Prompt -> Within the entries below, every line containing "waiting" is to be copied.

Available data ->
Start of Block

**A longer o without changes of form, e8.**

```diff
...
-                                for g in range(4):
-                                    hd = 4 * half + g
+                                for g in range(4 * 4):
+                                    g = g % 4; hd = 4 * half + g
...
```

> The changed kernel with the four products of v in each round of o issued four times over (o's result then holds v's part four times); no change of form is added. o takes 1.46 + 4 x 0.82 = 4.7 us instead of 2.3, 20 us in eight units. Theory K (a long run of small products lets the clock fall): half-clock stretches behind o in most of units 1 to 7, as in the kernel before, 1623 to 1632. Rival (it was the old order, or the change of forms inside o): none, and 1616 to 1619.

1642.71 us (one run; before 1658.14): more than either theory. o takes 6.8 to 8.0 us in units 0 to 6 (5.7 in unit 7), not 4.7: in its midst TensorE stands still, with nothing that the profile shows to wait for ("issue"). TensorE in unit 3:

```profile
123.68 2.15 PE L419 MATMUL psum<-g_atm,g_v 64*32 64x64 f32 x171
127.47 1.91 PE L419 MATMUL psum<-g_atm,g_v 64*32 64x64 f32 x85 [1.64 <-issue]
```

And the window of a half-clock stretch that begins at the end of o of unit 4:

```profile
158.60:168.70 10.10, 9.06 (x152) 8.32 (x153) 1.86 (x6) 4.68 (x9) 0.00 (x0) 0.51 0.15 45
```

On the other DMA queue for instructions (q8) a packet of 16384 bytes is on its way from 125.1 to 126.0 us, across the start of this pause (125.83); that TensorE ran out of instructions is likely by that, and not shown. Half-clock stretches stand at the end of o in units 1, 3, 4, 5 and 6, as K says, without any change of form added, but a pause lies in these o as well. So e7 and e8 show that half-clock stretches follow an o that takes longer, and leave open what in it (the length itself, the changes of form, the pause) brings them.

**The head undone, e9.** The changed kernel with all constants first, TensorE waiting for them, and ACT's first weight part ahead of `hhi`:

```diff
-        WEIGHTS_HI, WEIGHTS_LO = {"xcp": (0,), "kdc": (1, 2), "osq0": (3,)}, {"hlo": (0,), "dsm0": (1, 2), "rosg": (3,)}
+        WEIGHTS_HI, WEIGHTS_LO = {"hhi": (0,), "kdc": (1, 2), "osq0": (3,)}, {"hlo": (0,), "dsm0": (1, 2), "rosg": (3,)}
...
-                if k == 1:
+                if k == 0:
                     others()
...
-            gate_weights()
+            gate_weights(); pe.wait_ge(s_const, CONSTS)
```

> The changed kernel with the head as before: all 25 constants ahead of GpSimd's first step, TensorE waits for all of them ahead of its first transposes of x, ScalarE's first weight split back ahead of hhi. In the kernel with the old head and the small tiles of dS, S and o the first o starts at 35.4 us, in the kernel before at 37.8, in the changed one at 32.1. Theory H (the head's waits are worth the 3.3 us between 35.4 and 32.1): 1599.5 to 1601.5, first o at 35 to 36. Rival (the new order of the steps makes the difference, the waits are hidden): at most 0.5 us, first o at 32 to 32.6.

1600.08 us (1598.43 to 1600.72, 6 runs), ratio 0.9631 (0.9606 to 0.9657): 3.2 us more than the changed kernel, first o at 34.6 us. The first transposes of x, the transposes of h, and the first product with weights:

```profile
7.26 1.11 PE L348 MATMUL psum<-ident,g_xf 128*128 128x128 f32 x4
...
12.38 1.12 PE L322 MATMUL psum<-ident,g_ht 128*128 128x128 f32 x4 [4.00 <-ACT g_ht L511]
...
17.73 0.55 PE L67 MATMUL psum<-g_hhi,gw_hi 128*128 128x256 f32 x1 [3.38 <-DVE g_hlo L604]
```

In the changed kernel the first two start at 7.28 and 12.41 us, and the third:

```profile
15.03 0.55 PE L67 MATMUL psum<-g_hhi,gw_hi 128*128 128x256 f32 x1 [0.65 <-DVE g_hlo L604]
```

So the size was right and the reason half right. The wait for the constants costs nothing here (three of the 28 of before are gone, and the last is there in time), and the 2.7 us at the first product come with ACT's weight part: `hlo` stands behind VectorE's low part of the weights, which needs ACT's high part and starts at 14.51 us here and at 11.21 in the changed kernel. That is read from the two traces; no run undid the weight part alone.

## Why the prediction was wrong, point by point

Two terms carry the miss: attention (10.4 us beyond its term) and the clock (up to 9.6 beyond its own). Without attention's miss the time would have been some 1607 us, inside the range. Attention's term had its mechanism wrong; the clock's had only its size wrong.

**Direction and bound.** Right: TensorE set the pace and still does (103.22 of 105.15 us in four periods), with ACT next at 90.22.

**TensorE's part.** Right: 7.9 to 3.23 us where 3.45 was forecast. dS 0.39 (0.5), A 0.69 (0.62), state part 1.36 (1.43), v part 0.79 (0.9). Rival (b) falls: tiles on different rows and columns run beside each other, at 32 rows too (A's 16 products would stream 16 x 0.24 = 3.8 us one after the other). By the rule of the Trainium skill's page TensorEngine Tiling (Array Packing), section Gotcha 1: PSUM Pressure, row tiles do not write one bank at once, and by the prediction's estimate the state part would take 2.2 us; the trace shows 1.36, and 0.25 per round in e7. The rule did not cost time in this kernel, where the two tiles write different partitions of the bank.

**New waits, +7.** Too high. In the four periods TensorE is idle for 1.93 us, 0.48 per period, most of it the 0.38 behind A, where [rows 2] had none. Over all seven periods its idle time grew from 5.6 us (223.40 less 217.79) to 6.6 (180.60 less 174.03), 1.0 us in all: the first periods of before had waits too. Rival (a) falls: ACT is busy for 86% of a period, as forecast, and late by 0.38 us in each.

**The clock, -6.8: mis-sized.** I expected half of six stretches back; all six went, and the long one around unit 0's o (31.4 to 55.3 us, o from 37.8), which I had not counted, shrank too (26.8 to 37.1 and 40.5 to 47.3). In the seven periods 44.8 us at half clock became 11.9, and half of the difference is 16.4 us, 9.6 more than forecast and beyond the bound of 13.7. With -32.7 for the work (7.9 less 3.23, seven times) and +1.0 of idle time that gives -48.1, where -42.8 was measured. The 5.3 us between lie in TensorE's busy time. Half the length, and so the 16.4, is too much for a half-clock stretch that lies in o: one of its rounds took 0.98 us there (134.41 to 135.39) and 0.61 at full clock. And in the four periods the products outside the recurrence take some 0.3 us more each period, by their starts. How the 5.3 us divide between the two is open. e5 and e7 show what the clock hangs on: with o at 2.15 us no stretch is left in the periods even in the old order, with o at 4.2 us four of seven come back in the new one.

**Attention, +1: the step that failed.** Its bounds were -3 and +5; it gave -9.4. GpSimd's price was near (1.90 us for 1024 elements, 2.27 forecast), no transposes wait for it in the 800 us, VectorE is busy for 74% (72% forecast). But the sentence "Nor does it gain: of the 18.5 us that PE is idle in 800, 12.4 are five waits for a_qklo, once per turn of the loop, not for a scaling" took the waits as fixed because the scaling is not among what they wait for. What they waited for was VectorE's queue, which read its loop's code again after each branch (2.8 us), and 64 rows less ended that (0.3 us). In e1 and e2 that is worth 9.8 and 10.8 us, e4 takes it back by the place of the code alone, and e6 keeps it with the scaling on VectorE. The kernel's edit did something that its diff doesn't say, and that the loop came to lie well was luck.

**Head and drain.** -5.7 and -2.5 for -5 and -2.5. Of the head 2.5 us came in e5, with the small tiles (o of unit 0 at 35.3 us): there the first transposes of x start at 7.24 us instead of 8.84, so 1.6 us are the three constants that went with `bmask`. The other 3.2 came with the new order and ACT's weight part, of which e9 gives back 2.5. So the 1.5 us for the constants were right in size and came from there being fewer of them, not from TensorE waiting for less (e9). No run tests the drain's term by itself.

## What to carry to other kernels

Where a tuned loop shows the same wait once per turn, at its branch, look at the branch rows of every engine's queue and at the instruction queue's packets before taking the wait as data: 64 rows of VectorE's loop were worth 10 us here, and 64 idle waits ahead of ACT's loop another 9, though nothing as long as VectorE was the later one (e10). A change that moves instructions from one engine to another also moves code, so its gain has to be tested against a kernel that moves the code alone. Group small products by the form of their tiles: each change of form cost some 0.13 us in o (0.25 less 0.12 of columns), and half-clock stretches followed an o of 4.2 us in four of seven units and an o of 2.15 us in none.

End of Block

Written solution ->
**The head undone, e9.** The changed kernel with all constants first, TensorE waiting for them, and ACT's first weight part ahead of `hhi`:
**Head and drain.** -5.7 and -2.5 for -5 and -2.5. Of the head 2.5 us came in e5, with the small tiles (o of unit 0 at 35.3 us): there the first transposes of x start at 7.24 us instead of 8.84, so 1.6 us are the three constants that went with `bmask`. The other 3.2 came with the new order and ACT's weight part, of which e9 gives back 2.5. So the 1.5 us for the constants were right in size and came from there being fewer of them, not from TensorE waiting for less (e9). No run tests the drain's term by itself.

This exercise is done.